Phong Le says: “You have to cultivate that knowledge and develop it from within. In finance, that could mean rolling out enterprise reporting across the company to manage things like budgets, controllable costs, and procurement processes. I think that if you have a strong incubation group within finance, you have a really good chance of having a successful project.”
Phil Jordan, Chief Information Officer for Sainsbury’s, says that interconnectivity should sit at the heart of the ultimate end goal: “It’s a rare and beautiful thing when you’re able to establish an entire ecosystem that offers data and insight to everyone in your organization. But that’s what we set out to achieve: using great technology to get timely, impactful information into the hands of great people.”
Connected to the previous point, once the single source of truth has been established, the right controls can then be put in place to determine who can access which parts of the data set, and why.
Once this has been established, users across each department should be free to use their normal applications with a single data set. Furthermore, it also means that different departments’ findings and insights can be compared and investigated in the same context, as they are using the same data.
As Peter Svensson explains: “I’d like to see guided self-service reporting which can be spread out to lower management levels. Right now, much of the reporting is focused on upper management, and lower management often do not get any reports. With self-service reporting, you can easily give them access to reports for their specific area.”
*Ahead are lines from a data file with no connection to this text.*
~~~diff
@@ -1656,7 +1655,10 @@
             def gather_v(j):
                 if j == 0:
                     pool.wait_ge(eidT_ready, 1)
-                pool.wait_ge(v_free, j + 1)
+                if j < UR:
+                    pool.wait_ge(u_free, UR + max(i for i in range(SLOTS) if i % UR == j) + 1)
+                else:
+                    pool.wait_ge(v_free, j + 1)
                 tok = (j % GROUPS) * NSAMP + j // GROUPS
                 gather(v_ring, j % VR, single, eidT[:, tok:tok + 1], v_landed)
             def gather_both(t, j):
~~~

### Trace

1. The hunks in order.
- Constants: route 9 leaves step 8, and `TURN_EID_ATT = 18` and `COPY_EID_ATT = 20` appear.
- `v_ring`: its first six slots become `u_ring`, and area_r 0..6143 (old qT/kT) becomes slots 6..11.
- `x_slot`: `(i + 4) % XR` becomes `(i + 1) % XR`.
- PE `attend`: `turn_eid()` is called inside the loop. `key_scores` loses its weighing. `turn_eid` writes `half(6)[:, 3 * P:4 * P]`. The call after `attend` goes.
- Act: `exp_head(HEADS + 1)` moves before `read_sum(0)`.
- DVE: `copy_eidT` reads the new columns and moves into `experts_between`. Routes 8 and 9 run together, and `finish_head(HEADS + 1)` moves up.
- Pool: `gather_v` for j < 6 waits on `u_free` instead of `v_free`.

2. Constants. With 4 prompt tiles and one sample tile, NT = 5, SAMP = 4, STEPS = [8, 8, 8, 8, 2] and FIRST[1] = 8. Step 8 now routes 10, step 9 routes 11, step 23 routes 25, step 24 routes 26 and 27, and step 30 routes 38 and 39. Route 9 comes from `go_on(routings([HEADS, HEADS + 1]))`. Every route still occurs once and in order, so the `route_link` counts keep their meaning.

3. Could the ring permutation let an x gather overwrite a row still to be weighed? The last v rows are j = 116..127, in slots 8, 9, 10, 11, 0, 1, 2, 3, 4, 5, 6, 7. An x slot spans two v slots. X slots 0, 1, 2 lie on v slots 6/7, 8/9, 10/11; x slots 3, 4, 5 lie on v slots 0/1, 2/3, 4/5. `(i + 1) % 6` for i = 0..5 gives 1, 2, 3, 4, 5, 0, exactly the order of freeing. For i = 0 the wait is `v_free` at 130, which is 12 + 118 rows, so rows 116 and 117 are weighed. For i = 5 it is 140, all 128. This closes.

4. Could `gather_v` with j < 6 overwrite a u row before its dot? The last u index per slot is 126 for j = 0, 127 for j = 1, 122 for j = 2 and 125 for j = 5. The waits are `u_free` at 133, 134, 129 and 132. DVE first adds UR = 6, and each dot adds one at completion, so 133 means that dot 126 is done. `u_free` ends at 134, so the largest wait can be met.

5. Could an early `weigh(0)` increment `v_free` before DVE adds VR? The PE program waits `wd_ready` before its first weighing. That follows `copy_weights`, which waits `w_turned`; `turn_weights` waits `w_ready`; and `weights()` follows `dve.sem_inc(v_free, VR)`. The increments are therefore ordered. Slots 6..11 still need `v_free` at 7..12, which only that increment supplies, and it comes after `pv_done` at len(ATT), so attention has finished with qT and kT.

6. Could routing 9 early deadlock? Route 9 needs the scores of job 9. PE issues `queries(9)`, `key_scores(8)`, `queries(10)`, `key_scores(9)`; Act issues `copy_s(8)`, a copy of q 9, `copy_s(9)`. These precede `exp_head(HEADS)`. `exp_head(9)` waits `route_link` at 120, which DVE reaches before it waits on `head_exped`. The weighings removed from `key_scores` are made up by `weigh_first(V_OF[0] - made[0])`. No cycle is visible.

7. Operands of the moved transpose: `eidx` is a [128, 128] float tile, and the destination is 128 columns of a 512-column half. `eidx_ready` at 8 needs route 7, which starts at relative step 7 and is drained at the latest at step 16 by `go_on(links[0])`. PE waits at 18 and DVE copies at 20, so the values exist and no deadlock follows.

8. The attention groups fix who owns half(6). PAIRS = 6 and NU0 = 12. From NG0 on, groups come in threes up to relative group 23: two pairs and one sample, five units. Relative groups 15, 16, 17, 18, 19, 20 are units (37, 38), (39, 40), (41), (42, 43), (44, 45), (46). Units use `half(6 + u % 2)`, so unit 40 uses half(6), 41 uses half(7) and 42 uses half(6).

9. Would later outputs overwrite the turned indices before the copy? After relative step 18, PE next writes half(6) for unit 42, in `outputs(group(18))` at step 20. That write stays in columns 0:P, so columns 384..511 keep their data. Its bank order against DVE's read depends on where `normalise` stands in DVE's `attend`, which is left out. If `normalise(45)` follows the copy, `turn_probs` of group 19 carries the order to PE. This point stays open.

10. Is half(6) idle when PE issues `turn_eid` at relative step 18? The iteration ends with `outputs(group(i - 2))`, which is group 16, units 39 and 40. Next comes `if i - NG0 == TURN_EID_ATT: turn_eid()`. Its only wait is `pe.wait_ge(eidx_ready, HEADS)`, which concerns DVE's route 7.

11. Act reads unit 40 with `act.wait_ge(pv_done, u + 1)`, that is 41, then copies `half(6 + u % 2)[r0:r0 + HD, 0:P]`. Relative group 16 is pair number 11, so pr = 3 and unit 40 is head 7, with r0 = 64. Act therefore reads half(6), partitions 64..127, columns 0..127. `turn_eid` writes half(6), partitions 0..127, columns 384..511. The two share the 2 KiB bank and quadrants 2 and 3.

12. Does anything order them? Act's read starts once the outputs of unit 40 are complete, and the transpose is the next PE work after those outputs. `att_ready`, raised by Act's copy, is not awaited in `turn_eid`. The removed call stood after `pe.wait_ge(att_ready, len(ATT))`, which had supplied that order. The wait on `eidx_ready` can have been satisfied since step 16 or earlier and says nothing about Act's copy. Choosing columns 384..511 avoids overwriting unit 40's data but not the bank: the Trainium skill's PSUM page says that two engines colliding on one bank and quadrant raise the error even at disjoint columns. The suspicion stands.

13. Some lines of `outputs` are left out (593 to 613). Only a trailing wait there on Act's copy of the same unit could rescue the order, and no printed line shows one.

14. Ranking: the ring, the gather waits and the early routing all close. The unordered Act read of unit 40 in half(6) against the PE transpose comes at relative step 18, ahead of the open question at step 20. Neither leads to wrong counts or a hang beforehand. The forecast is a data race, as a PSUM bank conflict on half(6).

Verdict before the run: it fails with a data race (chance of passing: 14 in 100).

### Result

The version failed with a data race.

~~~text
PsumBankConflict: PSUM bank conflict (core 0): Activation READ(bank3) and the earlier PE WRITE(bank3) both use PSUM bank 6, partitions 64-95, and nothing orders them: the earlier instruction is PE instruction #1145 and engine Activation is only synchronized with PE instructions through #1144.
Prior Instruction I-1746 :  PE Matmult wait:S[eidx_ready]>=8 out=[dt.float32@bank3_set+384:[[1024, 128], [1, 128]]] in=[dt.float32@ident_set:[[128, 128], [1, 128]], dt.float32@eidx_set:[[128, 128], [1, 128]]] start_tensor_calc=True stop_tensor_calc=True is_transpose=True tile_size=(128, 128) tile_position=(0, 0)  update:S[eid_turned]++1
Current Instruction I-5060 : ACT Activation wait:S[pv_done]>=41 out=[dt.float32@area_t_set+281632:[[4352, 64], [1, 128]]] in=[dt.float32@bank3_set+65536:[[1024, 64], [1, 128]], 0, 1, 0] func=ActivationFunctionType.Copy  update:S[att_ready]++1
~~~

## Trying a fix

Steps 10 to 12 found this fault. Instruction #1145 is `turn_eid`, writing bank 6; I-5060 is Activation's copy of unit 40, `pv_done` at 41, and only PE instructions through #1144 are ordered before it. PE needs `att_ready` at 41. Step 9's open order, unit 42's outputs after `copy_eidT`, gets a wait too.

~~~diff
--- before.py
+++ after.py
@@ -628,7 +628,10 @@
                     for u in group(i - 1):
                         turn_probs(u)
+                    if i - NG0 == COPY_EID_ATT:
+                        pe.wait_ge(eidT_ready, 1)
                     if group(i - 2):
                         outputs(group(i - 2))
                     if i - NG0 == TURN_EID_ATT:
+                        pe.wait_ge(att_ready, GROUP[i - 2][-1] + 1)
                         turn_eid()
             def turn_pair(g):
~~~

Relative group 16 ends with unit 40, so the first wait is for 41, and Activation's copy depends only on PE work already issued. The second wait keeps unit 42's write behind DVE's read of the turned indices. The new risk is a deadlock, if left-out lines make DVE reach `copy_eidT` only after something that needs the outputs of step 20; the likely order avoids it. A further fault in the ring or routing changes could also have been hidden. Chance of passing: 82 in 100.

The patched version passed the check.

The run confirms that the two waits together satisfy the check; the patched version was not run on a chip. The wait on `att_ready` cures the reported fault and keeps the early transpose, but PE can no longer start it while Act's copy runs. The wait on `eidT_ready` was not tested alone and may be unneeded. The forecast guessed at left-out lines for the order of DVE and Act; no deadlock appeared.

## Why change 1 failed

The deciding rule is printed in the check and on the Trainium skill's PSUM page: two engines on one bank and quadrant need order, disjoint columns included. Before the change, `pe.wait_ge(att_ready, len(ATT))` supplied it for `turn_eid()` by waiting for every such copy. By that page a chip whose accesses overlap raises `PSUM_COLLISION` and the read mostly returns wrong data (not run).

Once users can quickly access data that they know is accurate, up-to-date, and consistent with what other departments are using, they will come to rely on that information and use it much more.
Phong Le highlights: “If you tell me I have to open a web page and type in four things to get the information I need, I'll probably just make the decision based on gut instinct instead, which can be dangerous. So how do you make the most relevant, important information available to teams right then and there?”
Making this happen will most likely require support from an expert partner such as MicroStrategy who can remove data silos and bring sources together. That way, users can access insights across all the applications they use, meaning those insights can be integrated in a more meaningful, platform-agnostic way.
Chief Information Officer for Sainsbury’s
Critical Capabilities for Analytics and Business Intelligence Platforms (Gartner, May 2022)
It’s clear that CFOs can drive digital transformation and help a business fully embrace analytics, as long as it doesn’t overburden them when their other responsibilities are taken into account. In particular, they can also help gain the senior management buy-in that is vital for success.
In advising other finance leaders on what they can do to ensure the success of their data & analytics projects Peter Svensson concludes: “You have to have a person to drive it, who can sell it to the company. Full management commitment is key. Not having this leads to slower execution, which demotivates people.”
Phong Le adds, “Don’t wait too long to roll out a report or dashboard, work in two-week sprints, build a dashboard and get feedback. Then create a new iteration. If you wait too long the requirement will have changed and the project will be obsolete.”